Findings (2): Collaboration and leadership
Collaboration is, in many senses, everywhere: it is not a new phenomenon, nor is it confined to any particular sphere of society. Scholars from various disciplines have long acknowledged that individuals, organisations and institutions often rely on collaborative arrangements to articulate interests and values, pool resources, mitigate risks or pursue shared objectives (Avoyan, 2022b; Emerson and Nabatchi, 2015). What is noteworthy, however, is how collaboration beyond policy networking and multi-level governance can serve as a formula for forging new intersections and balance within and between top-down and bottom-up efforts. In this sense, collaborative arrangements in regional CE ecosystems do not present a one-dimensional construct but rather dynamic, adaptive processes that do not merely follow standard organisational templates. Two challenges stand out. First, collaborative efforts must employ joint circular projects and initiatives that can reshape and align the very modes of politics in which they occur—altering power distributions, influencing policy frameworks and redefining priorities in ways that may echo far beyond any single project or region (Emerson et al., 2012). Second, collaboration must be cultivated in a context dominated by linear, market-based relationships. When incumbent firms whose revenues depend on linear throughput models dominate, alliances risk entrenching the status quo—steering projects toward incremental tweaks or coordinating lobbying that postpones more ambitious CE regulation (Fischer and Newig, 2016; Kirchherr et al., 2018). The transformative capacity of collaboration emerges only when it is recognised – and deliberately managed – as an evolving practice of alignment and continuous learning, operating across different transformational modes of politics in response to complex, systemic challenges (Innes and Booher, 1999). This reveals the critical role of collaboration in the success and evolution of regional CE ecosystem.

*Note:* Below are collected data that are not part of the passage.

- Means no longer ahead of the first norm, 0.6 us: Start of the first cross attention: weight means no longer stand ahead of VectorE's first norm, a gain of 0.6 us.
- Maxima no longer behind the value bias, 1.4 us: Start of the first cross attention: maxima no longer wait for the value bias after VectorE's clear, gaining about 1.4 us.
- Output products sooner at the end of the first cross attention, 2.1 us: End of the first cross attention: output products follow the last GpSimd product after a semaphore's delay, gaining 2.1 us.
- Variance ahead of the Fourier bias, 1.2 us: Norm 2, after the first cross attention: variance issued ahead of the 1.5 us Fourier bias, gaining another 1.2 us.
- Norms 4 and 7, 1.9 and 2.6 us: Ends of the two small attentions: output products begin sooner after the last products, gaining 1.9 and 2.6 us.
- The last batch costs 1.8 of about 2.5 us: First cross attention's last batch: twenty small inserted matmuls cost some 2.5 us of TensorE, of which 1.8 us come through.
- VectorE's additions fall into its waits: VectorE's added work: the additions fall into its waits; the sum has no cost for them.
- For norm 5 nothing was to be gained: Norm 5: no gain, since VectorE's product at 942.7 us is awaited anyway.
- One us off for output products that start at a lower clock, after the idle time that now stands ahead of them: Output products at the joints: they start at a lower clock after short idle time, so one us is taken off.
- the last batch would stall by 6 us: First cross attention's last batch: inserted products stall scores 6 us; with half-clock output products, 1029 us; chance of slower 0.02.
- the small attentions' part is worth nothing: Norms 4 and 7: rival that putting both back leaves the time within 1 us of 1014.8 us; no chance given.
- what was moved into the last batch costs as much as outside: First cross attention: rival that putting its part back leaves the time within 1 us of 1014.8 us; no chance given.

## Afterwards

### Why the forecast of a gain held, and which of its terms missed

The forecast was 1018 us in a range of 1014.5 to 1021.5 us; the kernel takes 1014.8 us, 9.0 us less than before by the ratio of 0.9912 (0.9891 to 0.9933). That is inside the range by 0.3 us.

Collaboration requires overcoming challenges related to coordinating diverse interests, building mutual trust and ensuring sustained commitment from all stakeholders while navigating the complexities of resource-sharing and decision-making (Huxham et al., 2000). In order to be effective, collaborative governance must rely on both structural and functional elements that bring diverse actors together. Structurally, this may include formal and informal partnerships and alliances, often organised through regional platforms or clusters and supported by digital environments (e.g. websites) that facilitate communication and coordination (Torfing et al., 2024). Functionally, principled engagement (Avoyan, 2022a; Emerson et al., 2012) is key: open dialogue, deliberation and negotiation among stakeholders ensure that diverse perspectives are integrated and that common goals emerge. In such settings, key players or ‘heroes’ often surface, providing (often unofficial) leadership and access to resources that sustain the CE ecosystem (Ebbekink and Lagendijk, 2013). Through building trust and common understanding, such ‘heroes’ leverage community networks, partnerships and resources to sustain situated processes of collaboration, experimentation and value creation. They thus help navigating challenges in the functioning of regional CE ecosystems.

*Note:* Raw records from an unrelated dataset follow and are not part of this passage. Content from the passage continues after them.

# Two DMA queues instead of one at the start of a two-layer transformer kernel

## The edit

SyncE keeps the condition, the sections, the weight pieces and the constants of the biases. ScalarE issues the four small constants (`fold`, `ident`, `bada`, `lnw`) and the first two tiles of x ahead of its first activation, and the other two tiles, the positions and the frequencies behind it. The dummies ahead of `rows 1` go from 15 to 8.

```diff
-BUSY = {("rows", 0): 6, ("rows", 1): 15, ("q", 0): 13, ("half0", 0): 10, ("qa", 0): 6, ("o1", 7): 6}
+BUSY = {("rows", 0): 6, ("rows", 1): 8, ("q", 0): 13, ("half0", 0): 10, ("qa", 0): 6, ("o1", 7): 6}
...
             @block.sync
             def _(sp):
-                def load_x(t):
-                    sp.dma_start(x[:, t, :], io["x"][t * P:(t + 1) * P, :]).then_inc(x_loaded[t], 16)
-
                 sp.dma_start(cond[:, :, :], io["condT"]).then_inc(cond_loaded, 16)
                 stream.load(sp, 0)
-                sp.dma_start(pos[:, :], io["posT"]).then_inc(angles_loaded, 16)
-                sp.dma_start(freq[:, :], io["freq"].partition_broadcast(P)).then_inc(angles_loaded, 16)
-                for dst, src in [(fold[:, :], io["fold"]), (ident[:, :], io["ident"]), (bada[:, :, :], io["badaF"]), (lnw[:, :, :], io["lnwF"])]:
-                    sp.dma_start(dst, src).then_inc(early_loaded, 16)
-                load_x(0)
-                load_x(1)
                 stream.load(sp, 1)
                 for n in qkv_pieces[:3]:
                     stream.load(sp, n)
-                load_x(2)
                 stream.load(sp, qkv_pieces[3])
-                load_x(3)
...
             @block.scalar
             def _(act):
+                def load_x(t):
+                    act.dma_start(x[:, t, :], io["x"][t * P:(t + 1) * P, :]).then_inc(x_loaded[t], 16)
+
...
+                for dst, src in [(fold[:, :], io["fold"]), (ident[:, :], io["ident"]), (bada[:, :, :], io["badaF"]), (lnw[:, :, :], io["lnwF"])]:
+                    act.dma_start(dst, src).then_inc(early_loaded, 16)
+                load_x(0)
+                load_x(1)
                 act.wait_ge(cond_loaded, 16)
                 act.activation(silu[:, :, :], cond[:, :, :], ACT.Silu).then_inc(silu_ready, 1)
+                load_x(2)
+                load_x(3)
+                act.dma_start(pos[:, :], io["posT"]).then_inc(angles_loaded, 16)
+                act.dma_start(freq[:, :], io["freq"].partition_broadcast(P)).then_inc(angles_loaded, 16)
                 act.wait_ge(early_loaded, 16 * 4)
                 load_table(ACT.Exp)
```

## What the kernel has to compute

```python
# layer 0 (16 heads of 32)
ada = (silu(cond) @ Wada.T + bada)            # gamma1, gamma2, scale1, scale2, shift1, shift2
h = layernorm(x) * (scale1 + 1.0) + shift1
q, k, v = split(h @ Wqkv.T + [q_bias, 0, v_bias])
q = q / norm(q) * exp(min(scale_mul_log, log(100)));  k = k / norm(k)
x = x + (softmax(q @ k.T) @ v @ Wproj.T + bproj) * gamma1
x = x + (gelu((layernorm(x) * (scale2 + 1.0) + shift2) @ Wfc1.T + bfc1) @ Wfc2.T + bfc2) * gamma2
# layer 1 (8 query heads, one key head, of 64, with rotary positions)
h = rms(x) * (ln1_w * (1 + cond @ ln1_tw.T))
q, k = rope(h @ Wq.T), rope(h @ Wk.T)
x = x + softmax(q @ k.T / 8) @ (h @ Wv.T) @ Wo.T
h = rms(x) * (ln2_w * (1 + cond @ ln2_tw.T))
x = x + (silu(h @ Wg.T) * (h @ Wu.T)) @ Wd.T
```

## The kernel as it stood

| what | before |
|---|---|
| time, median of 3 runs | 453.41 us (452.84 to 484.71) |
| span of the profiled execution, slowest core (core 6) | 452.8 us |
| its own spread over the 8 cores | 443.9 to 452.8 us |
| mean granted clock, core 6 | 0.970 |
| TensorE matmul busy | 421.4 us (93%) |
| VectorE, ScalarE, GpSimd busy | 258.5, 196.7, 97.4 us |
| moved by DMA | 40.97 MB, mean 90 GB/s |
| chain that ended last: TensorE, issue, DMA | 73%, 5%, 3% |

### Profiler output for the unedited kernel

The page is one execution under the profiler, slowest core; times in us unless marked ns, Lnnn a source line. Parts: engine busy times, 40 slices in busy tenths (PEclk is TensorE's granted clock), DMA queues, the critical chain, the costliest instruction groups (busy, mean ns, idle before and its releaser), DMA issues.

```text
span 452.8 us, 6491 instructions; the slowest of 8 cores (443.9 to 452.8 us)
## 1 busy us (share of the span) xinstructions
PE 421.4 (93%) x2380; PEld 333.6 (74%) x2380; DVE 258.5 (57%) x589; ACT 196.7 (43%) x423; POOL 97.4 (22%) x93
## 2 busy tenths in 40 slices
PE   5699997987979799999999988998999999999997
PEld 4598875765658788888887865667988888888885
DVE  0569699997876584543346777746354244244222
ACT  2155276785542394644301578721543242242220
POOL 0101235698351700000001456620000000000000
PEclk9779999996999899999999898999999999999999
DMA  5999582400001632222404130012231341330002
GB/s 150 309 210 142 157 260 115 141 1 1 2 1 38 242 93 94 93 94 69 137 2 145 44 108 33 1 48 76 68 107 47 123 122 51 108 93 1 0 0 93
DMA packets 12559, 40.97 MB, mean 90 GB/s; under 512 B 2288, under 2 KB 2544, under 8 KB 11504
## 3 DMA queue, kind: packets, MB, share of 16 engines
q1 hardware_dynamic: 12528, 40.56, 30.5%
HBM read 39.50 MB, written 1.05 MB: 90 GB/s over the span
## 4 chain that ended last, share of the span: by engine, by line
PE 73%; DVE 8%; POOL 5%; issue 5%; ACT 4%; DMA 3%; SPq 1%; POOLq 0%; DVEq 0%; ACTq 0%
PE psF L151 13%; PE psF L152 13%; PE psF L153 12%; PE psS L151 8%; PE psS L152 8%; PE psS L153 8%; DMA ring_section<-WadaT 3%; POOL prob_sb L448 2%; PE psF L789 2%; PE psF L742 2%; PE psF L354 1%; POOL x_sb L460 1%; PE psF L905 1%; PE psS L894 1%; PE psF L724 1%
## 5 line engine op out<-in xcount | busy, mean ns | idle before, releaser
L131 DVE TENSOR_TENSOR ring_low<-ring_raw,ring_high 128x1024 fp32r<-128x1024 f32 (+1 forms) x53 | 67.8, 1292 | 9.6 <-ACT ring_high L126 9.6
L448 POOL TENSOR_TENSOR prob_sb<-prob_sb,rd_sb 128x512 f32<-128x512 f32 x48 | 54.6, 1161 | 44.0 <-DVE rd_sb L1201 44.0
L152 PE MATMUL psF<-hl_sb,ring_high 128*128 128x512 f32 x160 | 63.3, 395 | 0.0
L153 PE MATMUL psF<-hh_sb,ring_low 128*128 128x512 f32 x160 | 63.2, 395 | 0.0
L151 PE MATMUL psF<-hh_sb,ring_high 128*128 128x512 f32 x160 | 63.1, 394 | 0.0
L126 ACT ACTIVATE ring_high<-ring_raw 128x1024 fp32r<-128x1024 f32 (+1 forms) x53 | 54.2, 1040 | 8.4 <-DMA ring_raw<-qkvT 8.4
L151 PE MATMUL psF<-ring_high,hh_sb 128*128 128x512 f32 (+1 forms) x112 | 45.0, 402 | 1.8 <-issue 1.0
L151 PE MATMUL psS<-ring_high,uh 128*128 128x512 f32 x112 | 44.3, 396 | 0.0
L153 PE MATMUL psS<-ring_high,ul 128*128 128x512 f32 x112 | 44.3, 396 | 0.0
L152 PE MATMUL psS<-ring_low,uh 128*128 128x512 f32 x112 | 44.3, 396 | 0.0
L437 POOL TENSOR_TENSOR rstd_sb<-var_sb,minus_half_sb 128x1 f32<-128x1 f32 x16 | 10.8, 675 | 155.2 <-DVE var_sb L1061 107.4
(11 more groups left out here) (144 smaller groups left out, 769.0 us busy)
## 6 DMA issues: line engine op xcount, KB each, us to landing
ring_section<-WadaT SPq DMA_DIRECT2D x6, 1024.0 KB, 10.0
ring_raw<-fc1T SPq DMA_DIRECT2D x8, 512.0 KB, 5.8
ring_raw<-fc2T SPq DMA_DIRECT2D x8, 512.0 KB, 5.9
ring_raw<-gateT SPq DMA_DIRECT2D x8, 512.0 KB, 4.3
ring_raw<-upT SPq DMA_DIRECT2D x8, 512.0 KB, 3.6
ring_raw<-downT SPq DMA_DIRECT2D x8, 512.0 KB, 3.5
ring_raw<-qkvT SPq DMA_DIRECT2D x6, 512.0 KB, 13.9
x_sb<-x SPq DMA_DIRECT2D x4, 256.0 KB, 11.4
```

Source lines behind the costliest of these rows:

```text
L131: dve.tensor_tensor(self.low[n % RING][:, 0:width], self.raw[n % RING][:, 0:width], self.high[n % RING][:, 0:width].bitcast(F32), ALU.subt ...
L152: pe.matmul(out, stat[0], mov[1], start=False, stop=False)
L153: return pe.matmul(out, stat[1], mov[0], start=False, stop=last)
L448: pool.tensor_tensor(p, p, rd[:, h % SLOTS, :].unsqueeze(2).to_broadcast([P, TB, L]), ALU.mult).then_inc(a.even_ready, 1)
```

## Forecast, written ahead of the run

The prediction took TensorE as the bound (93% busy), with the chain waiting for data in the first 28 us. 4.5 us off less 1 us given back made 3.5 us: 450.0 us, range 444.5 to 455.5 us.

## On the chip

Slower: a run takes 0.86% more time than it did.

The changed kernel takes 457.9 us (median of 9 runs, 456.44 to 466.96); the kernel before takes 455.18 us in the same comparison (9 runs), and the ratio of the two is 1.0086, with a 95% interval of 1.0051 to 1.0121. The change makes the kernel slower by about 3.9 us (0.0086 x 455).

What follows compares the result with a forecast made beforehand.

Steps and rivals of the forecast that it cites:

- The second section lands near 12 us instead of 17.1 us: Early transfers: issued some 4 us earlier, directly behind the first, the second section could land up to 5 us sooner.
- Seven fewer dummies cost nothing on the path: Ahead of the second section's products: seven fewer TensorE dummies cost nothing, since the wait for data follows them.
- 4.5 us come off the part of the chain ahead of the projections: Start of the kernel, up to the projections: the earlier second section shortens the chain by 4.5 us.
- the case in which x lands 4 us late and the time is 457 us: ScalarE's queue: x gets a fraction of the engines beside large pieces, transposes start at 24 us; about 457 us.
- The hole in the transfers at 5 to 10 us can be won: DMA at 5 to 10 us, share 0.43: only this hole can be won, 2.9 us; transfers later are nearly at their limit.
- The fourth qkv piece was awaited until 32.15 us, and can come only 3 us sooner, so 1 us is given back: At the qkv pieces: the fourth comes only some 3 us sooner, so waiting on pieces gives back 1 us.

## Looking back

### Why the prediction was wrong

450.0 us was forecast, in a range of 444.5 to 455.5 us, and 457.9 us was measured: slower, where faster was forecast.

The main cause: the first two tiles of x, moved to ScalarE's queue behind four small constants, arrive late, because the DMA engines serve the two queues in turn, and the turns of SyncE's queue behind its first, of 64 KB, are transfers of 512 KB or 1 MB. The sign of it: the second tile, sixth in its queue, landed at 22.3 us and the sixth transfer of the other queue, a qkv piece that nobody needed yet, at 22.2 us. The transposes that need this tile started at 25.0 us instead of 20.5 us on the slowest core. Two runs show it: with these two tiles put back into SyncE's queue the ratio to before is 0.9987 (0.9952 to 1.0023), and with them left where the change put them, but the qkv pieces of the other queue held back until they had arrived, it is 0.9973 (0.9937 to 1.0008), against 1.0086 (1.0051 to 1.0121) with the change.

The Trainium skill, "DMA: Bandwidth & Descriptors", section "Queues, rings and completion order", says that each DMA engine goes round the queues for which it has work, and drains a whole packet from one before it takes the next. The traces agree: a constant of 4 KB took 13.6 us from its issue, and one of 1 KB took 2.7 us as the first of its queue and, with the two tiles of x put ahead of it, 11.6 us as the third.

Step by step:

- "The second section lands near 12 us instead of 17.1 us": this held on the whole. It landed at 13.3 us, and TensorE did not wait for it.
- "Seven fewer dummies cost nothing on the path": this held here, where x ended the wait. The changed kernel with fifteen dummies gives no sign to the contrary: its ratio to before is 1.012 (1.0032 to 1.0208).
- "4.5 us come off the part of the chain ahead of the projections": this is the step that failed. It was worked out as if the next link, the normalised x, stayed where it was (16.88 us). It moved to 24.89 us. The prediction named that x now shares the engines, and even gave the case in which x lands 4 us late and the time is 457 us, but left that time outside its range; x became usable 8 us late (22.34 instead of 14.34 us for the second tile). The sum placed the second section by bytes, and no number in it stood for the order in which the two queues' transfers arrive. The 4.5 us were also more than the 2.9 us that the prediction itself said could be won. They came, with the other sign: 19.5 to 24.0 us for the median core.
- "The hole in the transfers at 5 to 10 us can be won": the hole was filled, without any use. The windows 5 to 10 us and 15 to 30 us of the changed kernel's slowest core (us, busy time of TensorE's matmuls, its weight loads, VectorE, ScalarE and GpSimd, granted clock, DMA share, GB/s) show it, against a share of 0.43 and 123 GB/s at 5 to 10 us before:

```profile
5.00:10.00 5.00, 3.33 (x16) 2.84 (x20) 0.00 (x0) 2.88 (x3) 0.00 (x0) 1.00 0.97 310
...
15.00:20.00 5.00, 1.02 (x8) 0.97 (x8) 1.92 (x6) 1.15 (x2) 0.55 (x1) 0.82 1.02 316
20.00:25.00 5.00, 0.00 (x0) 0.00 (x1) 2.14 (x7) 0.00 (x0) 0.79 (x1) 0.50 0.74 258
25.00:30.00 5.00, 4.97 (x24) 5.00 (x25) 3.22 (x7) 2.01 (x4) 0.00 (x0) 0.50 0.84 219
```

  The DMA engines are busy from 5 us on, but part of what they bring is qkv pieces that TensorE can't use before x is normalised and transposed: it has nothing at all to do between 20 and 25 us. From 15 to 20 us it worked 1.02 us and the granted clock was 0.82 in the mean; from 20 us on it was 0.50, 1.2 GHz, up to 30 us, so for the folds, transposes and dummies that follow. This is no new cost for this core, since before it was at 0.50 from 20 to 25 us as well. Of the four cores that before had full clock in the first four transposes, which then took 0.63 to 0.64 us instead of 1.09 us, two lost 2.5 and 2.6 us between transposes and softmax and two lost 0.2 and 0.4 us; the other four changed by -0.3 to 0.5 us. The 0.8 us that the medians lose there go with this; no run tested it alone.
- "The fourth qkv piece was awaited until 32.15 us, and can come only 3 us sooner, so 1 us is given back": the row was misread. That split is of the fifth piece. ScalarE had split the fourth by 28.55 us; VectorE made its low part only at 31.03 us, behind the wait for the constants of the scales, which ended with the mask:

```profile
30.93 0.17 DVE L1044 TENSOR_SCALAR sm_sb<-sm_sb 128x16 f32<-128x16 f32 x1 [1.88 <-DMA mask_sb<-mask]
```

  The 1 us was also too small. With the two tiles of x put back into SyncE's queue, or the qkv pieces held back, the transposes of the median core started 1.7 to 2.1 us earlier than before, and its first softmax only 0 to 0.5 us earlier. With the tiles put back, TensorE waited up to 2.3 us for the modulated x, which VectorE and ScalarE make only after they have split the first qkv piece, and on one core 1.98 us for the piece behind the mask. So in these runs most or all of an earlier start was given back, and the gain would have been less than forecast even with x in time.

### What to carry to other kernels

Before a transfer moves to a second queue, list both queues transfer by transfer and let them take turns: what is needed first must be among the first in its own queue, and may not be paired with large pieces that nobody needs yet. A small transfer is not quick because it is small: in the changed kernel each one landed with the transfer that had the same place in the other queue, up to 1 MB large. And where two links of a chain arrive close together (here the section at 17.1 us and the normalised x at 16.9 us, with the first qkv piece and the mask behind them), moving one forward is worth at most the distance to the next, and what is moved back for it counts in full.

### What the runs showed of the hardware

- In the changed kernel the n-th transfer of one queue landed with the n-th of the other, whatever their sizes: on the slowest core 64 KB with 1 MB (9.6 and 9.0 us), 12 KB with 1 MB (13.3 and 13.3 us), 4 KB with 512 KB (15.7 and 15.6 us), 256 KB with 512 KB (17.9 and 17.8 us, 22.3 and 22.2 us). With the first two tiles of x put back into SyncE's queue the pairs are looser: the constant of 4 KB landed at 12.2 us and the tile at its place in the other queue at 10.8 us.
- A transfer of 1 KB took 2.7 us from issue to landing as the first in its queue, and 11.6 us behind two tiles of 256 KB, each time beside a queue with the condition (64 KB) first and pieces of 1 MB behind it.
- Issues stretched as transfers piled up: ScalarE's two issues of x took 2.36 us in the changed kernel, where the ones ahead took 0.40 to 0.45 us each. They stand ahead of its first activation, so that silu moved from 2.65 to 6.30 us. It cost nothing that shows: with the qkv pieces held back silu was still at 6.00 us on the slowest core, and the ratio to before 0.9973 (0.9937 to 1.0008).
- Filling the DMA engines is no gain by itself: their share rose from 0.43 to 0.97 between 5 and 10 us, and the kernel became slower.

Our findings reveal strong differences in the composition and coherence between the two ecosystems of Friesland and Nijmegen, with different styles of and approaches to collaboration. Yet in both cases, the CE ecosystems are formed through collaboration, shaped by narratives, values, and the drive for transformation, while straddling multiple political modes. The Friesland CE ecosystem exemplifies this complexity, demonstrating how CE initiatives operate across a spectrum of political configurations rather than fitting neatly within a single mode. Collaboration here is primarily rooted in stakeholder governance through structured platforms namely the VCF and the Innovation Pact (IPF), where businesses, policy-makers and educational institutions engage in narrative-driven strategising and cross-sectoral partnerships. In a way, the two platforms exhibit a substantial role for, and commitment (including financial) of, the local business community. Community and grassroots initiatives are negligible, although there is community engagement for instance through one of the local professional football clubs (SC Heerenveen). The platforms underpin strong collaboration and narrating and, hence, provide clear direction and attention, notably through the prominent role of certain business leaders. The platforms unite all main authorities (municipal, provincial), core businesses, education (all levels) and support organisations, and encompass all CE initiatives. Currently, this focuses on crossovers between agriculture, construction, tourism and small-scale manufacturing. Overall, CE initiatives fit neatly in the focused development of the ecosystems. Strategising is rooted in well-articulated operational narratives, helping to focus and create commitment. Notably in biomass, housing and waste processing, this has helped to foster pathways in which niche initiatives are, step by step, rolled out across the province and even neighbouring areas (Gemeente Heerenveen, 2022; Gemeente Leeuwarden, 2024; Vereniging Circulair Friesland, 2021) (Interviews 1, 2, see Table 1).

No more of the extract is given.